The Bank for International Settlements (BIS) unveiled a study highlighting critical deficiencies within stablecoins, emphasizing their inability to ensure the stability of fiat currency markets. According to the report, central bank-regulated models are deemed superior to private stablecoins, which lack essential mechanisms to guarantee fiat currency market stability.
The study delves into the vulnerabilities of stablecoin settlement mechanisms from a "monetary view" perspective and draws parallels between onshore and offshore US dollar settlements. It explores the concept of private bank credit reaching its elastic limit in Eurodollar and FX markets, necessitating intervention by central bank credit to safeguard par value in global dollar settlements.
Stablecoins intertwine on-chain and off-chain funding, maintaining parity with fiat dollars through various methods such as reserves, over-collateralization, and algorithmic trading protocols. However, the study raises concerns regarding their reliance on short-term safe US dollar assets as reserves, pointing out the misconception of solvency based on short-term liquidity.

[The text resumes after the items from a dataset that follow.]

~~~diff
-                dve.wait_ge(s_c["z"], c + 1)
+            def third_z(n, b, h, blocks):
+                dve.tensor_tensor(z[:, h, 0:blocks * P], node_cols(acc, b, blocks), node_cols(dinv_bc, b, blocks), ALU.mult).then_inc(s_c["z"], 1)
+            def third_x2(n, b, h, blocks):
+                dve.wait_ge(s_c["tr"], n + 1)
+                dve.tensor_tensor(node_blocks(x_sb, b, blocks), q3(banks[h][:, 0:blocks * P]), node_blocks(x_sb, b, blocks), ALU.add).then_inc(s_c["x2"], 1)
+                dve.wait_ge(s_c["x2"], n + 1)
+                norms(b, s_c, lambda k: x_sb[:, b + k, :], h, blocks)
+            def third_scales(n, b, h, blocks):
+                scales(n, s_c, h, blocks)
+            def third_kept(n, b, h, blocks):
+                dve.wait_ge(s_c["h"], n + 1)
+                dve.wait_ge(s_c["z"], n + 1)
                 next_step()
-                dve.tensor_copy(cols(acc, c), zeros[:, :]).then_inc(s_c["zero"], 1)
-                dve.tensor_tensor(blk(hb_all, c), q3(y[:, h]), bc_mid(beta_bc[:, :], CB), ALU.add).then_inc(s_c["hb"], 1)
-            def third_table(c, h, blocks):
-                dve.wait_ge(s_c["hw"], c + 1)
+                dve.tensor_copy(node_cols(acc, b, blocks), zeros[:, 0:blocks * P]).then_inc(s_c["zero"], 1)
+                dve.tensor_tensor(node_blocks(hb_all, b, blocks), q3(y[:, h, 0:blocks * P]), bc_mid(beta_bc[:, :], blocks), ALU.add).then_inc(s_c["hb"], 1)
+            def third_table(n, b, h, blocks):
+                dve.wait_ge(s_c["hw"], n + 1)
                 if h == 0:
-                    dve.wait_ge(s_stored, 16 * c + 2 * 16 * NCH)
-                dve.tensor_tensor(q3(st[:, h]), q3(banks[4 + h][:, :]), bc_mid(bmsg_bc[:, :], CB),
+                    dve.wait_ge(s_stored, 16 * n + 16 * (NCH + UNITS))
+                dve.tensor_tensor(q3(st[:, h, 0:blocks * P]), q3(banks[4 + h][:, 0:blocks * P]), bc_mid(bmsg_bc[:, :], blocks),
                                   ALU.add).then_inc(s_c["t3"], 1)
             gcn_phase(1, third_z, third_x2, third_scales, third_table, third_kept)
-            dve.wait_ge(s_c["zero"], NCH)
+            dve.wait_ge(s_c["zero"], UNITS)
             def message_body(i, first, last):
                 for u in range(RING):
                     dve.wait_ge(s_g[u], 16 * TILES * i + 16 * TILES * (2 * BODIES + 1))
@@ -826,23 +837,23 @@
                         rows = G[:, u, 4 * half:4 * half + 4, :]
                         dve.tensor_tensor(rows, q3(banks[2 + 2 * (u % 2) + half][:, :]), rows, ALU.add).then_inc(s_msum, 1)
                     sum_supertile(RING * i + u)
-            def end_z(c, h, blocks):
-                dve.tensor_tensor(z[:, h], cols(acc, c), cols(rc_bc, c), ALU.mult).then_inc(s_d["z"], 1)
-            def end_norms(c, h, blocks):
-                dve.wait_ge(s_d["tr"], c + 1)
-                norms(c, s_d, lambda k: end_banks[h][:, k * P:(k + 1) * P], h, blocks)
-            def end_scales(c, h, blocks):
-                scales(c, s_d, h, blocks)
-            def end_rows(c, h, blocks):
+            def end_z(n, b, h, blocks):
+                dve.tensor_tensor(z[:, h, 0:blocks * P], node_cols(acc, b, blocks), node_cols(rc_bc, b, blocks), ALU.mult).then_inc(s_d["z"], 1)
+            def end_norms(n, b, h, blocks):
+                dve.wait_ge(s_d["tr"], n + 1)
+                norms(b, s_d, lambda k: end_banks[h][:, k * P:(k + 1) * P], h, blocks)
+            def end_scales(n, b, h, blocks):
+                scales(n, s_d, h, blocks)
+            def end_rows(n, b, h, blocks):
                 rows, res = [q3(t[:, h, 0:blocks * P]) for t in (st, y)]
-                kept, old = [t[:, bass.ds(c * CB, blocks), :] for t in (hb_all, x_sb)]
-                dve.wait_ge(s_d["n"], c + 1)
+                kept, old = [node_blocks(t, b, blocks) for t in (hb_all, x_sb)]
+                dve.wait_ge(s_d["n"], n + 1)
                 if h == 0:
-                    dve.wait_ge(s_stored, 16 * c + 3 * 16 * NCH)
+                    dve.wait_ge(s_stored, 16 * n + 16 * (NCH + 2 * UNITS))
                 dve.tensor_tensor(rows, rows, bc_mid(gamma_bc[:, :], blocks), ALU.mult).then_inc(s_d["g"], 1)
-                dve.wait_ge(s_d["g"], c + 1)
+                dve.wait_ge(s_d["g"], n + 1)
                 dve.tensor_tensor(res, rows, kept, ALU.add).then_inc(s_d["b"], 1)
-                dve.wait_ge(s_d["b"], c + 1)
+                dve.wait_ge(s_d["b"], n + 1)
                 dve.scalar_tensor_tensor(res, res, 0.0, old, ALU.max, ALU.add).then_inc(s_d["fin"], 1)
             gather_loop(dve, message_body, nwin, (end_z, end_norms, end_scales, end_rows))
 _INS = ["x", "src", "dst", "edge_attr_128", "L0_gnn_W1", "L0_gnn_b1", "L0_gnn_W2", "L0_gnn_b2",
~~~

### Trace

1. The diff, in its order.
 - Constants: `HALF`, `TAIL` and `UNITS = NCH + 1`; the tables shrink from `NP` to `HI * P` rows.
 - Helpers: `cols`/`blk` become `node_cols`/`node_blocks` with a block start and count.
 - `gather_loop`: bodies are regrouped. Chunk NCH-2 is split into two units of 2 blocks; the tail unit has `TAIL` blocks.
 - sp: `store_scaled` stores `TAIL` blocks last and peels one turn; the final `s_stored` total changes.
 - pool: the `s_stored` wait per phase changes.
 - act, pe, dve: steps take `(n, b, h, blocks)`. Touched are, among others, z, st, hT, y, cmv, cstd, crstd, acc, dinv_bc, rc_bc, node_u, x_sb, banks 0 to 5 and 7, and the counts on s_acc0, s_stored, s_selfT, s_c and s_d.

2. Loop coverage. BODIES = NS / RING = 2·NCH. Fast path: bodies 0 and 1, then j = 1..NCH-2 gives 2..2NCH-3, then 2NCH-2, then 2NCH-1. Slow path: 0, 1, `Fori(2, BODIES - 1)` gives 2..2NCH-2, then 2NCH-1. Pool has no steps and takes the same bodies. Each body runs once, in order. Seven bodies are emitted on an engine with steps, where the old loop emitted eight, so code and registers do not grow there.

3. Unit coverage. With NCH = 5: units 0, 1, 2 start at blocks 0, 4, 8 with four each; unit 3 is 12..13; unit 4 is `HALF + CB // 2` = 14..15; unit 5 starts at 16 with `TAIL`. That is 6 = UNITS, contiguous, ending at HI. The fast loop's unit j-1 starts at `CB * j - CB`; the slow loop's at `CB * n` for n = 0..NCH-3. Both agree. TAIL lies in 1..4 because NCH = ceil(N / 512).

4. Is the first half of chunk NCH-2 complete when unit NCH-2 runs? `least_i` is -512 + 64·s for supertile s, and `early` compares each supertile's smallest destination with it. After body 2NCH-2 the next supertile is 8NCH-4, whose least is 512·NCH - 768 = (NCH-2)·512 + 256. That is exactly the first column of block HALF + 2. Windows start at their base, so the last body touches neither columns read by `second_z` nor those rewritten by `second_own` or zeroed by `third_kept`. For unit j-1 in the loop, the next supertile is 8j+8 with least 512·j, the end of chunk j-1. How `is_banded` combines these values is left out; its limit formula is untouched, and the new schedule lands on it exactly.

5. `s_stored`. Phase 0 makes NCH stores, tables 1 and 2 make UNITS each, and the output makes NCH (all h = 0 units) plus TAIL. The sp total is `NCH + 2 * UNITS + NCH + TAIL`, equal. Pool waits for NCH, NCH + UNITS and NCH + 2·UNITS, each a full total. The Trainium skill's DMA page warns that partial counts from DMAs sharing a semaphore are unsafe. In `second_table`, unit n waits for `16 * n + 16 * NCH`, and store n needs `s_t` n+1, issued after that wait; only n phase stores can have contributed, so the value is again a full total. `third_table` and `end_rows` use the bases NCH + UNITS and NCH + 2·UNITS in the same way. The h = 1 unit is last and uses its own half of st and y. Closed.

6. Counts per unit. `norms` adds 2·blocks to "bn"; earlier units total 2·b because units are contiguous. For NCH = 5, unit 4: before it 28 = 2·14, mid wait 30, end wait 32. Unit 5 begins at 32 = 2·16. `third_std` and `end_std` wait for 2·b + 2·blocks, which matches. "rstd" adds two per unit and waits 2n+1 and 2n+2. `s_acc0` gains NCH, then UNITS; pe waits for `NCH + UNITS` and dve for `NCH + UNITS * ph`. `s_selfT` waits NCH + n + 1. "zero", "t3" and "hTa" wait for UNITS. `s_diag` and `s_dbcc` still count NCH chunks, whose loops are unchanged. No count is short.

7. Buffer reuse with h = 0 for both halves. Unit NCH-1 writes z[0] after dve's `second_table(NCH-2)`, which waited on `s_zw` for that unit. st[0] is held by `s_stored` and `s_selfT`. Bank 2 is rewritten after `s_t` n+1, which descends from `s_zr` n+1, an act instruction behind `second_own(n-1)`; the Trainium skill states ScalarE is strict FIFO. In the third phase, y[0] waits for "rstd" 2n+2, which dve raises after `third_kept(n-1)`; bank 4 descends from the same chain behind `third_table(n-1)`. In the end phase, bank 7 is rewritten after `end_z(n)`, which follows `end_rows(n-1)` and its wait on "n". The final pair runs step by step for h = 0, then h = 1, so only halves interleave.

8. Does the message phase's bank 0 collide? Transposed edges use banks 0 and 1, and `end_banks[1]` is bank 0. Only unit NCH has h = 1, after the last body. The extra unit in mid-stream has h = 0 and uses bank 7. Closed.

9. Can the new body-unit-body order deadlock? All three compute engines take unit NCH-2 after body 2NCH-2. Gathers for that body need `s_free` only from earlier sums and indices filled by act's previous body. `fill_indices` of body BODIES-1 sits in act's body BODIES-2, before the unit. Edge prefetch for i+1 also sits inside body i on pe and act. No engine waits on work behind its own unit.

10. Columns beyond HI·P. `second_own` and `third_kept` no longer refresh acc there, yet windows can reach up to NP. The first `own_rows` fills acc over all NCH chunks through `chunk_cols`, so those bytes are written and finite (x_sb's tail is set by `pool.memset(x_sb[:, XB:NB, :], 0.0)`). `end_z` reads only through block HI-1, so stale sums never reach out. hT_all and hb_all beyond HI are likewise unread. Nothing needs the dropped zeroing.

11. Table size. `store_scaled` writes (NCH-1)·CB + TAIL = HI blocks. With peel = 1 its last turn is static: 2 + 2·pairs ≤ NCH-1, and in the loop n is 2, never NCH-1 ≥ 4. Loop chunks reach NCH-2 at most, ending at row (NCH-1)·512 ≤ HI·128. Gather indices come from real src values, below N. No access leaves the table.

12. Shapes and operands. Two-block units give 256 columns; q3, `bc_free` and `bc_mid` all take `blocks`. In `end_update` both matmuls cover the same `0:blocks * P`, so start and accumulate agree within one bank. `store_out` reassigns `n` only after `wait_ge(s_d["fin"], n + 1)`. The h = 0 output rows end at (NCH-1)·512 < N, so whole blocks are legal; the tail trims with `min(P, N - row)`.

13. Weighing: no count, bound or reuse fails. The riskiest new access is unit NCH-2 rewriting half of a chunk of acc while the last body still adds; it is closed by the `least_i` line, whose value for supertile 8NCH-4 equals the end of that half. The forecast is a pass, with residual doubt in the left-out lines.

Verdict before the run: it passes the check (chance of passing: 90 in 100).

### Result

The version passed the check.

Moreover, stablecoins' stability is tethered to fiat market conditions, lacking mechanisms akin to those ensuring liquidity in banking systems during economic turmoil. The study highlights instances like the 2023 banking crisis where stablecoins, like USDC, relying on liquid reserves at financial institutions, faced uncertainty amid banking challenges.
The study underscores the challenge of stablecoins maintaining parity with each other and identifies blockchain bridges as problematic due to their inability, unlike FX traders, to absorb imbalances in order flow. The lack of regulatory accountability networks poses further difficulties for stablecoins, proposing a model solution where all claims are settled within regulatory boundaries, leveraging the credibility of a mature banking system.
The BIS's intensified focus on stablecoins, as demonstrated by their recent study on stablecoin failures to maintain pegged value, parallels the legislative attention they're receiving in the EU, UK, and US, indicating the increasing significance of stablecoins within the financial sector.